Data Availability: Raw data concerning Crz1 ChIP-Seq experiments are held at the Gene Expression Omnibus repository (http://www.ncbi.nlm.nih.gov/geo/) under accession number GSE79342 and will be available immediately after publication of the paper.
Funding: This work was supported by grants BFU2011-30197-C3-01, BFU2014-54591-C2-1-P and EUI2009-04147 (SysMo2) to JA. (Ministry of Industry and Competitivity, Spain, and Fondo Europeo de Desarrollo Regional [FEDER]). JA is the recipient of an Ajut 2014SGR-4 award (Generalitat de Catalunya). DC was recipient of a predoctoral fellowship from the Spanish Ministry of Education. The funders had no role in study design, data collection and analysis, decision to publish, or preparation of the manuscript.
Competing interests: The authors have declared that no competing interests exist.
Introduction
Excessive intracellular concentration of sodium cations is deleterious for most eukaryotic cells and, therefore, diverse mechanisms to avoid cytosolic accumulation of this cation have been evolutionarily developed. For instance, the yeast Saccharomyces cerevisiae, often used as a model to study the mechanisms of cation homeostasis, resorts to both sequestration of sodium into organelles (mainly the vacuole) and to extrusion of this cation through transporters located at the cell membrane [1].
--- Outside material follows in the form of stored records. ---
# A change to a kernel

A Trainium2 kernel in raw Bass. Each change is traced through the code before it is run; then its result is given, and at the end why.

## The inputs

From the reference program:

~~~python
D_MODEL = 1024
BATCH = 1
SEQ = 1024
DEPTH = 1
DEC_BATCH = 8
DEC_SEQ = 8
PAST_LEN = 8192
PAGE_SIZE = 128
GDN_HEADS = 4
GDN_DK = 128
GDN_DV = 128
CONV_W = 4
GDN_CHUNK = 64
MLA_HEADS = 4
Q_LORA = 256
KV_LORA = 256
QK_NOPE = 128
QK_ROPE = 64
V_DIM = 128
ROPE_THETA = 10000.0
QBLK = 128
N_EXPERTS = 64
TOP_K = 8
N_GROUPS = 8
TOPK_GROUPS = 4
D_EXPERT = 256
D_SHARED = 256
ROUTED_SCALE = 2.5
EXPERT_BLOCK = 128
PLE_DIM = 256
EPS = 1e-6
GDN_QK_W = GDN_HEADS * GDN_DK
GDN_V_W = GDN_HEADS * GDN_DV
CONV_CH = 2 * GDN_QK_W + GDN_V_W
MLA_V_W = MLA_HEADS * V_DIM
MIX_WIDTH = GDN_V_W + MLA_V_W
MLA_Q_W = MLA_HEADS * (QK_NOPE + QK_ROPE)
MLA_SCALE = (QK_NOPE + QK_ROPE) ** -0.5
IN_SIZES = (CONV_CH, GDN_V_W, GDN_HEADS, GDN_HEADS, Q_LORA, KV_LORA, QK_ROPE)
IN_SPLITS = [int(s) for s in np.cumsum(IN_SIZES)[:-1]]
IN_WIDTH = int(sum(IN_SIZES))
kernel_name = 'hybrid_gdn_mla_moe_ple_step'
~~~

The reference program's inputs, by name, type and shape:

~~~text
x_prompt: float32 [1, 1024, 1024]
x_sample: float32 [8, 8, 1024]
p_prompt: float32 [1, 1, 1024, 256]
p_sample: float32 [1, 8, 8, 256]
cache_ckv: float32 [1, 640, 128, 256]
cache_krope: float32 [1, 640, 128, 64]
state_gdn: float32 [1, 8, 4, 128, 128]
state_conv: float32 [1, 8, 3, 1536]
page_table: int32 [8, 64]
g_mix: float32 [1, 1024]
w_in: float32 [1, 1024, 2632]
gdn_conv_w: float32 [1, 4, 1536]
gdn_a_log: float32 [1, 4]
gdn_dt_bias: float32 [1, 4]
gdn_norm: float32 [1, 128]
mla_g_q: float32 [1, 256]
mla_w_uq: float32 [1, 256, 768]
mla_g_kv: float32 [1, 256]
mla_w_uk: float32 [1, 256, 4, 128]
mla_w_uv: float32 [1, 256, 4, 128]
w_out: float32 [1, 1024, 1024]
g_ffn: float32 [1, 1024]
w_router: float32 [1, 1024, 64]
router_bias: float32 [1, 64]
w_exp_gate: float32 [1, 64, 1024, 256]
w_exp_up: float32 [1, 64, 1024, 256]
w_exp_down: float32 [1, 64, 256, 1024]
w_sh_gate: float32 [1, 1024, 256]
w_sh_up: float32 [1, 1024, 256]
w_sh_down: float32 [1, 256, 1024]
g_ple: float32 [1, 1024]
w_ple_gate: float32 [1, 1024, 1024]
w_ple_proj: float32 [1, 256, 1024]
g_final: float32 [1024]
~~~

Extrusion of sodium is achieved by two main mechanisms. The first one is based on the H+/Na+ antiporter encoded by NHA1, which exchanges protons with Na+, Li+, and K+ cations, and has major biological significance under normal (acidic) growth conditions [2]. The second strategy is based on a P-type ATPase pump encoded by the ENA system, which becomes essential for growth particularly at pHs above neutrality. ENA genes are found exclusively in fungi, bryophyta and protozoa and ENA homologues are likely to exist in all fungal genomes [3]. In most budding yeast strains ENA genes exist as a cluster of 3 to 5 elements encoding nearly identical proteins. The relevance of Ena1 in the tolerance to increased extracellular levels of toxic monovalent cations (Na+ and Li+) or alkaline pH is documented by the extreme sensitivity of cells lacking functional ENA genes under these circumstances (see [4] and references therein). Whereas the function of a Na+-ATPase pump is evident in response to high salt, the role of such protein under high pH stress, even in the absence of elevated sodium levels in the medium, became evident only recently [5]. This report demonstrated that Ena1 is required to pump out the sodium cations introduced by the Na+/phosphate cotransporter Pho89, whose role in phosphate uptake becomes more relevant at high external pH [6,7].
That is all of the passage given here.